Quand Ford embête Couillard
L’arrivée de Doug Ford à la tête du gouvernement ontarien crée de sérieux problèmes à Philippe Couillard, quelques semaines avant le scrutin québécois.
On l’a constaté au Conseil de la fédération cette semaine.
Depuis 2014, grâce à l’axe Couillard-Wynne (nom de la prédécesseure de Ford à la tête du gouvernement de l’Ontario), le Québec avait obtenu une position de leadership au sein des « États membres de notre fédération », selon le vocabulaire utilisé par le premier ministre devant les parlementaires ontariens en mai 2015.
D’ailleurs, dans cette même allocution de 2015 à Queen’s Park, M. Couillard, un tantinet lyrique, avait ressuscité l’idée du « Canada central » formé des anciens Hautet Bas-Canada : « Nous formons plus de 60 % de la population canadienne [...]. Le Canada central est une force économique. C’est une force politique. C’est une force incontournable. »

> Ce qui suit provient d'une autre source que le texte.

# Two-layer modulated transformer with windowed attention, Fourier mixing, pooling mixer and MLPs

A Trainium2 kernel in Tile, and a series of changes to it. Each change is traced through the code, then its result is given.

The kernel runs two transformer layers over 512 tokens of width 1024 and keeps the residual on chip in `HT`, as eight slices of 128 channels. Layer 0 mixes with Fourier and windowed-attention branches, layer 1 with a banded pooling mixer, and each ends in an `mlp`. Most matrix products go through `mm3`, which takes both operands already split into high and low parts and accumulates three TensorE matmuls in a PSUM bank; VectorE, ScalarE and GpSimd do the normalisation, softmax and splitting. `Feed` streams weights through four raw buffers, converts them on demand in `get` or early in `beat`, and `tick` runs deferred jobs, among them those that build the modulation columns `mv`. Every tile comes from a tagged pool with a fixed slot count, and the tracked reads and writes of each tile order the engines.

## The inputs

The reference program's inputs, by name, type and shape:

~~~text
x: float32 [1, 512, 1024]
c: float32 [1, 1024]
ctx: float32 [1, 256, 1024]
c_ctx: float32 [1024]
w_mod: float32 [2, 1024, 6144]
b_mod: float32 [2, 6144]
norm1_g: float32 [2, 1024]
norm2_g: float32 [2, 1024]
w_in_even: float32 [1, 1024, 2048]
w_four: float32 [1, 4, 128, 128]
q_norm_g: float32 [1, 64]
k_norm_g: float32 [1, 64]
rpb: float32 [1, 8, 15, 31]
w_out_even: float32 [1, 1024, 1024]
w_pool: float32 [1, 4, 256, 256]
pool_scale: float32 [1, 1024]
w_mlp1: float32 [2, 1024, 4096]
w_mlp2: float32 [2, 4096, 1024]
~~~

Or, depuis l’arrivée de Ford, ce « Canada central » 2.0 tend à éclater ; les positions divergentes du Québec et de l’Ontario se multiplient.
CHANGEMENTS CLIMATIQUES
Au premier chef, la lutte aux changements climatiques.
D’abord, dès son arrivée au gouvernement, Ford a aboli la bourse du carbone ontarienne mise sur pied en mars 2017. À l’époque, l’Ontario avait emboîté le pas au Québec qui, lui, avait suivi la Californie.
En 2015, à Queen’s Park, Couillard avait d’ailleurs félicité Wynne qui venait d’annoncer sa décision : « Grâce à notre collaboration, sera créé avec la Californie le plus grand marché du carbone en Amérique, et nous continuons à tisser des liens avec d’autres partenaires. »
Mercredi, Ford a fait un pas de plus pour enrayer les efforts environnementaux en annonçant qu’il se joignait à la contestation judiciaire du projet fédéral de tarification du carbone, lancée par la Saskatchewan.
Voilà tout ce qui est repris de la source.